Sind gentechnisch veränderte Babys unausweichlich?

Alles rund um das Thema Genmanipulation bei Menschen löst bei mir einen gewissen Grusel aus. Ich denke, das ist meinem Faible für trashige Horrorfilme geschuldet. Designer-Baby aus dem Katalog nach Frankenstein-Manier erzeugen? So extrem wird es nicht kommen, meint der Autor dieses Textes. Nichtsdestotrotz werde die Genchirurgie in der Medizin eine Rolle spielen.

Viele Wissenschaftler konzentrieren sich auf eine ethisch weniger bedenkliche Veränderung. Sie wollen Mutationen in den Zellen von Kindern und Erwachsenen korrigieren, also nicht in die Keimbahn eingreifen, sondern mit somatischen Zellen arbeiten. Beispiele dafür sind Veränderungen an blutbildenden Stammzellen, mit denen sich entsprechende Erkrankungen vielleicht beheben lassen.

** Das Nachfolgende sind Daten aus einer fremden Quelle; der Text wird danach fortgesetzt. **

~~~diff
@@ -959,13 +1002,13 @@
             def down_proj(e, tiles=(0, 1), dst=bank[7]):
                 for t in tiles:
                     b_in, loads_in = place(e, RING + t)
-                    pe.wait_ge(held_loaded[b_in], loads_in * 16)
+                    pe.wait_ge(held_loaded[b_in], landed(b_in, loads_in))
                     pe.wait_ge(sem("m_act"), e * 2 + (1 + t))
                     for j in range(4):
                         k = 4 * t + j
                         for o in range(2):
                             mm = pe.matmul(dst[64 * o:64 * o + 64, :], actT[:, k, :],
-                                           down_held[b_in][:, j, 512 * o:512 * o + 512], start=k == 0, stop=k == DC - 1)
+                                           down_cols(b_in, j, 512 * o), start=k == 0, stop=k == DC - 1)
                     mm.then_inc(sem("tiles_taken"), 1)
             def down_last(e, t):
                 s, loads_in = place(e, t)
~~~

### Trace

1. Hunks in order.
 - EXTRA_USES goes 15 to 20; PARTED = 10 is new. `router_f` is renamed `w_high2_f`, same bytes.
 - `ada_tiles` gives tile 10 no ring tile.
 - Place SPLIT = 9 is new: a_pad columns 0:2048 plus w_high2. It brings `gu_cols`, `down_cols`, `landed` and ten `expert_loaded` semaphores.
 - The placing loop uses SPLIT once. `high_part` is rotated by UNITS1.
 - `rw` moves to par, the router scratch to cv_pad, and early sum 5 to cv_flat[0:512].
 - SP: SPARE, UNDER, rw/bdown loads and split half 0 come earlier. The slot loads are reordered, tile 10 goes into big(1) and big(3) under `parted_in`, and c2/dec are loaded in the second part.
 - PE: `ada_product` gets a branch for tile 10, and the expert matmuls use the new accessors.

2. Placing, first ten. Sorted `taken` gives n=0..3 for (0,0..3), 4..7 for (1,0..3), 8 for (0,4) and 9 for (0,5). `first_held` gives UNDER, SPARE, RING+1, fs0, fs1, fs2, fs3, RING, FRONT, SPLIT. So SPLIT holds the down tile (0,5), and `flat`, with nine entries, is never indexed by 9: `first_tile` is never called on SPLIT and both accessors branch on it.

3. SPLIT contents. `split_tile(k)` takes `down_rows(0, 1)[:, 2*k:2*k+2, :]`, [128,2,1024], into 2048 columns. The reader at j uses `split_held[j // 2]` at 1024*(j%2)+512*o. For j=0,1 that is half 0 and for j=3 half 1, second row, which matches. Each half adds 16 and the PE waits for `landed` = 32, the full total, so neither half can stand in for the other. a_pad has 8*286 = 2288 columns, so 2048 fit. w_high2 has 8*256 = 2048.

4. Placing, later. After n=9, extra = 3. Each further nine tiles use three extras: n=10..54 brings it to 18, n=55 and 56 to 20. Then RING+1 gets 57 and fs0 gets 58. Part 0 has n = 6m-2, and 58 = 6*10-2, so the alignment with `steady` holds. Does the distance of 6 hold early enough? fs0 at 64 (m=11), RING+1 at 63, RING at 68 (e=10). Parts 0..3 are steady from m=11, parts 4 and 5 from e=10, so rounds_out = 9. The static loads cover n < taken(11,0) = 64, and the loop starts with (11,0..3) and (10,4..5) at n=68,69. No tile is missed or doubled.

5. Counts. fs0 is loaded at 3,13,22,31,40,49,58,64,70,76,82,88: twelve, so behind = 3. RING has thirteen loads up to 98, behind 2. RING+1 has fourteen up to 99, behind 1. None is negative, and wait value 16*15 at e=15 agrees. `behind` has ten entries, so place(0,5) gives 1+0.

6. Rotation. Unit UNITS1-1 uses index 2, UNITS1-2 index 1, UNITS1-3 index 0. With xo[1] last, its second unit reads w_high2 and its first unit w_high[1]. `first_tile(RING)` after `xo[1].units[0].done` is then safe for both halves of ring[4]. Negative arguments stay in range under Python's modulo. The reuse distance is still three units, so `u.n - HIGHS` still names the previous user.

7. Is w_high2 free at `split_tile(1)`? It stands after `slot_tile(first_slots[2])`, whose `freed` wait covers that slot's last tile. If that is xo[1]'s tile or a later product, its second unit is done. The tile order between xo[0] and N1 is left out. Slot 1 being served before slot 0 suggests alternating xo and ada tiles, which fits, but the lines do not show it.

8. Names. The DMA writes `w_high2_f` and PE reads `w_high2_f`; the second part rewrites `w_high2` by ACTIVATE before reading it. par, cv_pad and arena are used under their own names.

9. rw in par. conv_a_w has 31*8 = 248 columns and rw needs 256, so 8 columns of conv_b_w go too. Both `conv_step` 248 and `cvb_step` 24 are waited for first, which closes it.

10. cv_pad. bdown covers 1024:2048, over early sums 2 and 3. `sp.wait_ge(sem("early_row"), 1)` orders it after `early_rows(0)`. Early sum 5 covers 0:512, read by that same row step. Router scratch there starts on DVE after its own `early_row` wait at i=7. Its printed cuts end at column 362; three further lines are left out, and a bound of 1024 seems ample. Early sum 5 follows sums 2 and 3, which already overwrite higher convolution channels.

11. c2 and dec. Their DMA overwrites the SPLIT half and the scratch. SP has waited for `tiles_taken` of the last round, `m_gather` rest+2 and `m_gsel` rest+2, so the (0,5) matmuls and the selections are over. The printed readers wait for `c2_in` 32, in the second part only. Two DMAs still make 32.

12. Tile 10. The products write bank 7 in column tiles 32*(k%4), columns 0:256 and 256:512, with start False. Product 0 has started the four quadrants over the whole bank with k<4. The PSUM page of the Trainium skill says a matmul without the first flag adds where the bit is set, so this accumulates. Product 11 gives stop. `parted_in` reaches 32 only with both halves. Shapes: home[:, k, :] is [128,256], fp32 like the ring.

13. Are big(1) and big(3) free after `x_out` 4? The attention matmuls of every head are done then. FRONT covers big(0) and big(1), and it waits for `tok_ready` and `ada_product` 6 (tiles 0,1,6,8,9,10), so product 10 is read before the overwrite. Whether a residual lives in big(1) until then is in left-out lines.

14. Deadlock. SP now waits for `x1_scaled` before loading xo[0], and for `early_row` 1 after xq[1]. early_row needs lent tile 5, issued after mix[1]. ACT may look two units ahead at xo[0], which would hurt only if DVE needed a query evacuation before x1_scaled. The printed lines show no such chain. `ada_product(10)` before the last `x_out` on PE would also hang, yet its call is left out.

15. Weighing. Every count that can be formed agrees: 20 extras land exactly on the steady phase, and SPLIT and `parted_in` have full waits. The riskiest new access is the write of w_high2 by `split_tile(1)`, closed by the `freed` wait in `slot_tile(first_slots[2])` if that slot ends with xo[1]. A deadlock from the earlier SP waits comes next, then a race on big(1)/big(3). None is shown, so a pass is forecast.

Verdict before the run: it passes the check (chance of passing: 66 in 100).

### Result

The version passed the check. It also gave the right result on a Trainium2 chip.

Krankheiten heilen ist natürlich wünschenswert. Schon heute werden offenbar aber genetische Eingriffe getätigt über die man aus ethischer Sicht zumindest streiten kann.

In Großbritannien wird es die ersten europäischen Babys mit drei genetischen Eltern geben. Dort geht es um Paare, die von genetischen Krankheiten der Mitochondrien betroffen sind, die sich möglicherweise durch einen Austausch der DNA in den Kraftwerken der Zelle vermeiden lassen. Das erste Kind mit drei genetischen Eltern als Folge einer gezielten Strategie wurde übrigens in Mexiko geboren. Die Reproduktionsmediziner des „New Hope Fertility Center“ in New York haben dort bereits eine eigene Klinik eröffnet – vermutlich, weil sie nicht sicher sind, ob ihre Methoden in den USA erlaubt sind.

Aber wo zieht man die Grenzen? Und wie will man sowas überhaupt gesetzlich regeln? Und vor allem: Was würde ich tun, wenn ich glauben würde, ein Eingriff bewahrt mein Kind vor einer schweren Krankheit? Ein Text, der mich doch sehr nachdenklich zurückgelassen hat.